Phénotypes Comportementaux Et Autres Dans Une Lumière Dynéine Cytoplasmique Intermédiaire Chaîne 1 De Souris Mutantes
Le complexe dynéine cytoplasmique est fondamentalement important pour toutes les cellules eucaryotes pour le transport de diverses cargaisons essentielles le long des microtubules dans la cellule. Ce complexe joue également des rôles plus spécialisés dans les neurones. Le complexe se compose de 11 types de protéines qui interagissent les uns avec les autres et avec des adaptateurs externes, des régulateurs et des cargaisons.
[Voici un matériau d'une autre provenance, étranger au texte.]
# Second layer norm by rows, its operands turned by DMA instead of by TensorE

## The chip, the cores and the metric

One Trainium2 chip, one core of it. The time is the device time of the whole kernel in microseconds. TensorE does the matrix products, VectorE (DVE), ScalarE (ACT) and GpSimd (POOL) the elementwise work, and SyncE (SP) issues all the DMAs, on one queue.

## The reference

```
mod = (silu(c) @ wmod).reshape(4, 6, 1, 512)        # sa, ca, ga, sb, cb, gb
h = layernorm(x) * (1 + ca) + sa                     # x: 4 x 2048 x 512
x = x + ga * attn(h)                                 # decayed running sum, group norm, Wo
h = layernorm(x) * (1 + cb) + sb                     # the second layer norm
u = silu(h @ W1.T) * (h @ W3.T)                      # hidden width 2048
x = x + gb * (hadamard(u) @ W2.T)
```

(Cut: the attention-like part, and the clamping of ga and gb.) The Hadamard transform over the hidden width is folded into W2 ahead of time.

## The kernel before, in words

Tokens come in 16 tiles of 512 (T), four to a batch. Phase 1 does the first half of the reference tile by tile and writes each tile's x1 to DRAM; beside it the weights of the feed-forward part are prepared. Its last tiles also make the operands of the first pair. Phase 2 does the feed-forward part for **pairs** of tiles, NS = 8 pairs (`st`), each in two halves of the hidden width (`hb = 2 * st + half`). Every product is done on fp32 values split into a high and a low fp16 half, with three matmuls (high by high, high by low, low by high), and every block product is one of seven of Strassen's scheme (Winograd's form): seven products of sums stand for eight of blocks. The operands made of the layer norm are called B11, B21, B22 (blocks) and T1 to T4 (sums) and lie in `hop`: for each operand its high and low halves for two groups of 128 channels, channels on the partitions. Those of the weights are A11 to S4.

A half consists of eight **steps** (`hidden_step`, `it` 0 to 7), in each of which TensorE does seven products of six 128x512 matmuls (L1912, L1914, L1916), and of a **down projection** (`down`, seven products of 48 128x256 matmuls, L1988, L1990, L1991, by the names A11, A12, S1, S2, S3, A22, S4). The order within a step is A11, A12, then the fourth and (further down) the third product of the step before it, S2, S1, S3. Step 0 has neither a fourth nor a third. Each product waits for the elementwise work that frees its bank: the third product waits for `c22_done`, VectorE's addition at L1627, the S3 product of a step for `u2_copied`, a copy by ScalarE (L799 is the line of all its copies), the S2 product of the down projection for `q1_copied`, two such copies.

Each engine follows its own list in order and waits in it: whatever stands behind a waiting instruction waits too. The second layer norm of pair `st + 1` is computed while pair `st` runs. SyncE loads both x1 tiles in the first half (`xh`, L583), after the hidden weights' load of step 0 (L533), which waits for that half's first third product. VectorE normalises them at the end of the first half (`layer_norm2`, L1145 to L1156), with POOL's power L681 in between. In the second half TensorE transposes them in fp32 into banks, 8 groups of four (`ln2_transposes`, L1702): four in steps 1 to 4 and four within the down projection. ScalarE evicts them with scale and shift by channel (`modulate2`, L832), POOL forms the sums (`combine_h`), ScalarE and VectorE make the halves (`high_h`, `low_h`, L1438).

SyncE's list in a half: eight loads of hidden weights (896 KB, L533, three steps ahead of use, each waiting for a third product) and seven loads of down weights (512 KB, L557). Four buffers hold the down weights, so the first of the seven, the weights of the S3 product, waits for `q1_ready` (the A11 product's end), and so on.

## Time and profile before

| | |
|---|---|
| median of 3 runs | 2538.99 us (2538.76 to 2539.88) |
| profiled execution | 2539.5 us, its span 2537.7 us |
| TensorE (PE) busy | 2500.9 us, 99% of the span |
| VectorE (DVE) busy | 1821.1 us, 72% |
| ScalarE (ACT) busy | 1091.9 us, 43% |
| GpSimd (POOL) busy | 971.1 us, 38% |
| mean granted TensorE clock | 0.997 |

Malgré l'importance du complexe dynéine cytoplasmique, nous savons relativement peu des rôles de chaque protéine composant, et chez les mammifères mutants existent qui nous permettent d'explorer les effets des défauts dans la dynéine processus contrôlés dans le contexte de l'organisme entier. Ici, nous avons adopté une approche axée sur le génotype de la souris (Mus musculus) à analyser le rôle d'un sous-unité, la dynéine lumière intermédiaire de la chaîne 1 (Dync1li1). Nous constatons que, de façon surprenante, une mutation ponctuelle dans cette N235Y résultats de protéines dans le développement neuronal modifié, comme indiqué par des études in vivo dans le cortex en développement, et les analyses de la fonction électrophysiologique. En outre, les souris mutantes afficher augmentation de l'anxiété, reliant ainsi les fonctions de dynéine à un phénotype comportemental chez les mammifères pour la première fois. Ces résultats démontrent le rôle important que la dynéine processus contrôlés par jouer dans le développement correct et la fonction du système nerveux des mammifères.
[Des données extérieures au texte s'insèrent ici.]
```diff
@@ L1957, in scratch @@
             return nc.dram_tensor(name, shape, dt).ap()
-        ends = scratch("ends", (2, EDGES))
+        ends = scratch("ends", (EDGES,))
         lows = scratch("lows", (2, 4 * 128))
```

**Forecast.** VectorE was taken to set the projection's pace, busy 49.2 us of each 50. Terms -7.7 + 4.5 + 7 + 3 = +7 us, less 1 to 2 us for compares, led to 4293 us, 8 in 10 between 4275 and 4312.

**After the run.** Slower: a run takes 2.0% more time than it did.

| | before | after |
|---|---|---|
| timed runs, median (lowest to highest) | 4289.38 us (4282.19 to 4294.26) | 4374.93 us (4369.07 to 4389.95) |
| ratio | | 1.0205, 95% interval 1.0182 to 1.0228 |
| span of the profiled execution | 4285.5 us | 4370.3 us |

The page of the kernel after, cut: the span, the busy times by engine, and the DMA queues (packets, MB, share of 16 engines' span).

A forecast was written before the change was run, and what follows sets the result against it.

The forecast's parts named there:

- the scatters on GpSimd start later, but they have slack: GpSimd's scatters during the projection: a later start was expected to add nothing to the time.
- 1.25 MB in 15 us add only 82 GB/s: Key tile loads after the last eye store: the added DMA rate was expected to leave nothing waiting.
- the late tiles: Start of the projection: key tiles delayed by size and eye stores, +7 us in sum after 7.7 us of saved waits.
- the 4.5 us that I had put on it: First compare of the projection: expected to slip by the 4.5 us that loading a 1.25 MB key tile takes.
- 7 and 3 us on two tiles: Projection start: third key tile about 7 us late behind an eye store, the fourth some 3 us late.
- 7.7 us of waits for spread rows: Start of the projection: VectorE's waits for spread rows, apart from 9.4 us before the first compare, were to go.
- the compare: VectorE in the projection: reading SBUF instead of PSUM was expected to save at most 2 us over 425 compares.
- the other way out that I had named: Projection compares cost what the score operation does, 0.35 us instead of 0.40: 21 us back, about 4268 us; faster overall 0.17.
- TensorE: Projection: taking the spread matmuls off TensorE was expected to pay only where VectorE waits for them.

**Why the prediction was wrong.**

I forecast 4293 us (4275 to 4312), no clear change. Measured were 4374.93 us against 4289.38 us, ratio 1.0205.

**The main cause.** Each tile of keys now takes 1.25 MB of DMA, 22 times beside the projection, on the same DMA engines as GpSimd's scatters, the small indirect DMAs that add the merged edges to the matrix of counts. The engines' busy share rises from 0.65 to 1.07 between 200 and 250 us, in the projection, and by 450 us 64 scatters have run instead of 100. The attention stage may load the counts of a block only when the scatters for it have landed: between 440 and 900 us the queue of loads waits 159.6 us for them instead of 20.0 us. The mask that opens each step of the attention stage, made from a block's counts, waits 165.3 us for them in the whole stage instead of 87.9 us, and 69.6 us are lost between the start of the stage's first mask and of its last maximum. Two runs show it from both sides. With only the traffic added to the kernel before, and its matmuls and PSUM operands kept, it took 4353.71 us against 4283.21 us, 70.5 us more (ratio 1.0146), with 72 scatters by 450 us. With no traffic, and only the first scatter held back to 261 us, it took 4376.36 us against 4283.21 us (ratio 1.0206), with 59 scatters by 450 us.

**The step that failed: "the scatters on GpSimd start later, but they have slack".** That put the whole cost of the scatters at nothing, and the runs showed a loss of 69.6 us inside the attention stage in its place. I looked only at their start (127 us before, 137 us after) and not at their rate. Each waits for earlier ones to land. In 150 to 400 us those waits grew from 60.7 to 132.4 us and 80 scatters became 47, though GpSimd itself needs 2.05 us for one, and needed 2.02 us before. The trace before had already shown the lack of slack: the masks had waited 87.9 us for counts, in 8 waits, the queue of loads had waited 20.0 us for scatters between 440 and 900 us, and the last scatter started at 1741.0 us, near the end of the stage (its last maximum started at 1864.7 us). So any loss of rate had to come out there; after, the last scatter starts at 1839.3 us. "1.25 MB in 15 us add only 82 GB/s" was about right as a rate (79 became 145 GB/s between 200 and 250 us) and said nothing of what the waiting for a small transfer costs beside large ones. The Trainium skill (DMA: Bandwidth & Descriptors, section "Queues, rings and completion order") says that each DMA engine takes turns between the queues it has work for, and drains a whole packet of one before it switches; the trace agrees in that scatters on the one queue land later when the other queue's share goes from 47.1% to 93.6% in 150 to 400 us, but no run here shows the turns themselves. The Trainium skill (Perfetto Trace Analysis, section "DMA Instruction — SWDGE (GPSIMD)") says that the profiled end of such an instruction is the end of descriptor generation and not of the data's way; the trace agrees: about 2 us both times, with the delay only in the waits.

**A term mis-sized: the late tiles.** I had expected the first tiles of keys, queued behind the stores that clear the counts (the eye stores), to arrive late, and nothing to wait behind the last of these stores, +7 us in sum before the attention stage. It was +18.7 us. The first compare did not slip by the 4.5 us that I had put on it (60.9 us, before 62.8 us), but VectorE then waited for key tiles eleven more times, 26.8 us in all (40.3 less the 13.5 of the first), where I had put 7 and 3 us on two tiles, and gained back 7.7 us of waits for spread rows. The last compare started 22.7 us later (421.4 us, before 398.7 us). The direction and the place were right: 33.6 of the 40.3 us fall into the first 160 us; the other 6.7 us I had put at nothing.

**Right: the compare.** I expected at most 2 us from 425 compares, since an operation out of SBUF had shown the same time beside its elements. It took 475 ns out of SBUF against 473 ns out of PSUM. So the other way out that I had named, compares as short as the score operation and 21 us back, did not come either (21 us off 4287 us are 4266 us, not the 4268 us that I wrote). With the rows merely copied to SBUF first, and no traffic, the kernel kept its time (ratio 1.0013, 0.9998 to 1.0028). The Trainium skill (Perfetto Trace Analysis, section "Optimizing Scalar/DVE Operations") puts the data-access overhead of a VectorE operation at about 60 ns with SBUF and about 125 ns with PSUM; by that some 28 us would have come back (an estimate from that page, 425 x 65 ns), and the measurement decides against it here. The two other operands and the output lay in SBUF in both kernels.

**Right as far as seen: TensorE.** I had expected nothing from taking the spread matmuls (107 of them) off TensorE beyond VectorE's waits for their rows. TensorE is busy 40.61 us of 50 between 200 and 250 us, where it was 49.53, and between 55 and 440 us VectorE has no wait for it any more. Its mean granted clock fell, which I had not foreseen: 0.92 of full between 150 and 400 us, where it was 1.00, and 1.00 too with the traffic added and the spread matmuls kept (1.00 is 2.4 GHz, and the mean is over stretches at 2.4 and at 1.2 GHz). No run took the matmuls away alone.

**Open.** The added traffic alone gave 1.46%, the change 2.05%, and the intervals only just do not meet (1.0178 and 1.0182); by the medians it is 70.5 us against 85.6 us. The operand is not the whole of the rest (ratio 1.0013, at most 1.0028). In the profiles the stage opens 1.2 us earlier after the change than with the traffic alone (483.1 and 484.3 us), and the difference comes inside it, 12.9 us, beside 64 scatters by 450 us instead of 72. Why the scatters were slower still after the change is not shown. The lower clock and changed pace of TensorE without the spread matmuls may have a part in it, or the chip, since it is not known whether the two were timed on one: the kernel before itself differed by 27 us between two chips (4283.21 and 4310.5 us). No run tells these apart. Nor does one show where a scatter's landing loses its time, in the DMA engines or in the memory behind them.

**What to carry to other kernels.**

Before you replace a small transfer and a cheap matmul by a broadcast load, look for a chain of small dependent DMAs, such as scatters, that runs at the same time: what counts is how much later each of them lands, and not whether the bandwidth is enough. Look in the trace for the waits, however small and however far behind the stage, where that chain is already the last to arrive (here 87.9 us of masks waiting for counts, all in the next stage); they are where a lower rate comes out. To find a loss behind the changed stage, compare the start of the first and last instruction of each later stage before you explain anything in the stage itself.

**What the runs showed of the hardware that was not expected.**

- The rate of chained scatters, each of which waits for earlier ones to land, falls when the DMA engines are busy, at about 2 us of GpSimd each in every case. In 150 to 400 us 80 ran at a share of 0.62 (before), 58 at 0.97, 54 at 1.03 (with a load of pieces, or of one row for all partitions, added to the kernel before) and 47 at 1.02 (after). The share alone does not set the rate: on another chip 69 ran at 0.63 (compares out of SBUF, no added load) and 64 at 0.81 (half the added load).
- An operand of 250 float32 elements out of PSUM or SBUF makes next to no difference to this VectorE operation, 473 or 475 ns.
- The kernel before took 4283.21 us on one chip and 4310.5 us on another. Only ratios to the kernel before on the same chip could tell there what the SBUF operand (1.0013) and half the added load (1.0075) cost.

Facteurs De Transcription Axonales Signal Rétrograde Dans Des Nerfs Périphériques Lésés
Rétrograde de signalisation des lésions axonales stimule les réponses du corps cellulaire dans lésés neurones périphériques. L'implication des importines dans le transport rétrograde suggère que des facteurs de transcription (FT) pourrait être directement impliquée dans la signalisation des lésions axonales. Ici, nous montrons que plusieurs facteurs de transcription se trouvent dans les axones et de s'associer avec la dynéine dans axoplasme du nerf lésé. La validation biochimique et fonctionnel pour une famille TF établit que STAT3 axonale est localement traduit et activé lors d'une lésion, et est transporté par voie rétrograde avec la dynéine et importine α5 de moduler la survie des neurones sensoriels périphériques après la blessure. Par conséquent, le transport rétrograde de FO à partir de sites de lésion axonale fournit un lien direct entre l'axone et le noyau.